The entire wrangle whirling around abortion is pro-life versus pro-choice. Under various statutes[1], a fetal is acknowledged as a legitimate person by fabrication and acquires delight only after birth. Bombay HC reverberates priority of women’s rights declaring that according to international law, a person is endowed with human rights only at birth; an unborn foetus is not entitled to any humanitarian rights.[2] The Supreme Court has identified woman’s freedom of choice whether to bear a child or abort her pregnancy as a facet of one’s seclusion under Article 21 of the Constitution.[3]

Nearly 50% of abortions in India are illegal[4] and it amounts for 9%-20% of all maternal deaths.[5] This percentage is alike to the prevalence in countries where abortion is illegal.[6] When women are opposed abortions under shielded conditions, they go for surreptitious or unsecure abortion, which is one of the main causes of maternal mortality, particularly in developing countries.[7]

Abortion in India is legal only up to twenty weeks of pregnancy, under specific conditions and situations which are defined below :

1. If a woman is married, her own written consent is sufficient. Her husband’s consent is not necessary.

2. If a woman is unmarried, and above eighteen years, she can provide her own written consent.

3. If a woman is unmarried and under eighteen years, she must provide written consent from her guardian.

4. If a woman is mentally unstable, she must provide written consent from her guardian.

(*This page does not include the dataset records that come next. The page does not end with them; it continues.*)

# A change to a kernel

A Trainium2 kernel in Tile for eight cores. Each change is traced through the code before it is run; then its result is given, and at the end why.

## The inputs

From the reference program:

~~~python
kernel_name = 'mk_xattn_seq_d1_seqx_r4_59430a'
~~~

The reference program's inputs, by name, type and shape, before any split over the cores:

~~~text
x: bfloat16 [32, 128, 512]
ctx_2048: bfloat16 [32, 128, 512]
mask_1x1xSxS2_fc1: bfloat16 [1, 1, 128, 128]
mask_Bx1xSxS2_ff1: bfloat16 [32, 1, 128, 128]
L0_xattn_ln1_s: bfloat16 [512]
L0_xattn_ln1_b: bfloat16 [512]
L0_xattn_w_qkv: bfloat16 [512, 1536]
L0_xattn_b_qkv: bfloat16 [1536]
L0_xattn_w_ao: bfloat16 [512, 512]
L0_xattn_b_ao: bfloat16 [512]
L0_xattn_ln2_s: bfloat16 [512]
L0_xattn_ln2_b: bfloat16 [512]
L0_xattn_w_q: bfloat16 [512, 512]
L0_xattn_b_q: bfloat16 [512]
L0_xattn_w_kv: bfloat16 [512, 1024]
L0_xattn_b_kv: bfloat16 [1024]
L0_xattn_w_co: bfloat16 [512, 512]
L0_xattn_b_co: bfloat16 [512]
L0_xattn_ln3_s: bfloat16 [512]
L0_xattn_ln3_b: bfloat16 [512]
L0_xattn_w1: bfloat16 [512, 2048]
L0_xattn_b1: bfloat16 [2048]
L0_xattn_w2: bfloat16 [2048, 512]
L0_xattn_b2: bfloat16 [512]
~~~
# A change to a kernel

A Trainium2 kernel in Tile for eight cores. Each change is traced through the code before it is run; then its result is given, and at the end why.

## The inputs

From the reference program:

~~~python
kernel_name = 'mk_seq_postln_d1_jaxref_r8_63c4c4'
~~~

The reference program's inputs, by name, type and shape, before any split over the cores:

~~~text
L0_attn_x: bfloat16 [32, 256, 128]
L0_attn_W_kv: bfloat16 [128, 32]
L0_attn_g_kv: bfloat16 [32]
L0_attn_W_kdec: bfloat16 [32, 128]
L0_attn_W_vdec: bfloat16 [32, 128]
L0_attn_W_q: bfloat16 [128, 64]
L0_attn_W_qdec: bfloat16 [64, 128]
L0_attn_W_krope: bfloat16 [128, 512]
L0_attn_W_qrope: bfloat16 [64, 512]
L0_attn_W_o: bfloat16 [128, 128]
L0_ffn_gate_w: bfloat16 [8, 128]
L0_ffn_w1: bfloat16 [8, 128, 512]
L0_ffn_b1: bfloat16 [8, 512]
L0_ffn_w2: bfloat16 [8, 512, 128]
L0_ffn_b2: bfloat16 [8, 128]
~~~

THE MEDICAL TERMINATION OF PREGNANCY ACT, 1971

It extends to the whole of India except the state of Jammu & Kashmir. It aims to improve the maternal health scenario and legalizes abortion services. It de-criminalizes the abortion seeker and promotes safer abortion services. This act also protects the medical practitioners, who otherwise would be penalized under Section 315-316 of the Indian Penal Code.

Back to the 1960s, when abortion got decriminalized in 15 other countries, that contemplation for induced abortion in India was commenced. Increased number of abortions in the country had put the Ministry of Health and Family Welfare (MoHFW) worried. In 1964, the Government of India inducted a committee led by Shantilal Shah to crop up with propositions to draft the abortion law in India. The Medical Termination of Pregnancy Act, 1971 was thus enacted which permitted abortion up to 20 weeks of gestation where there is[8]:

  • risk to life of the pregnant woman or grave injury physical or mental
  • physical, or mental abnormalities if the child were born.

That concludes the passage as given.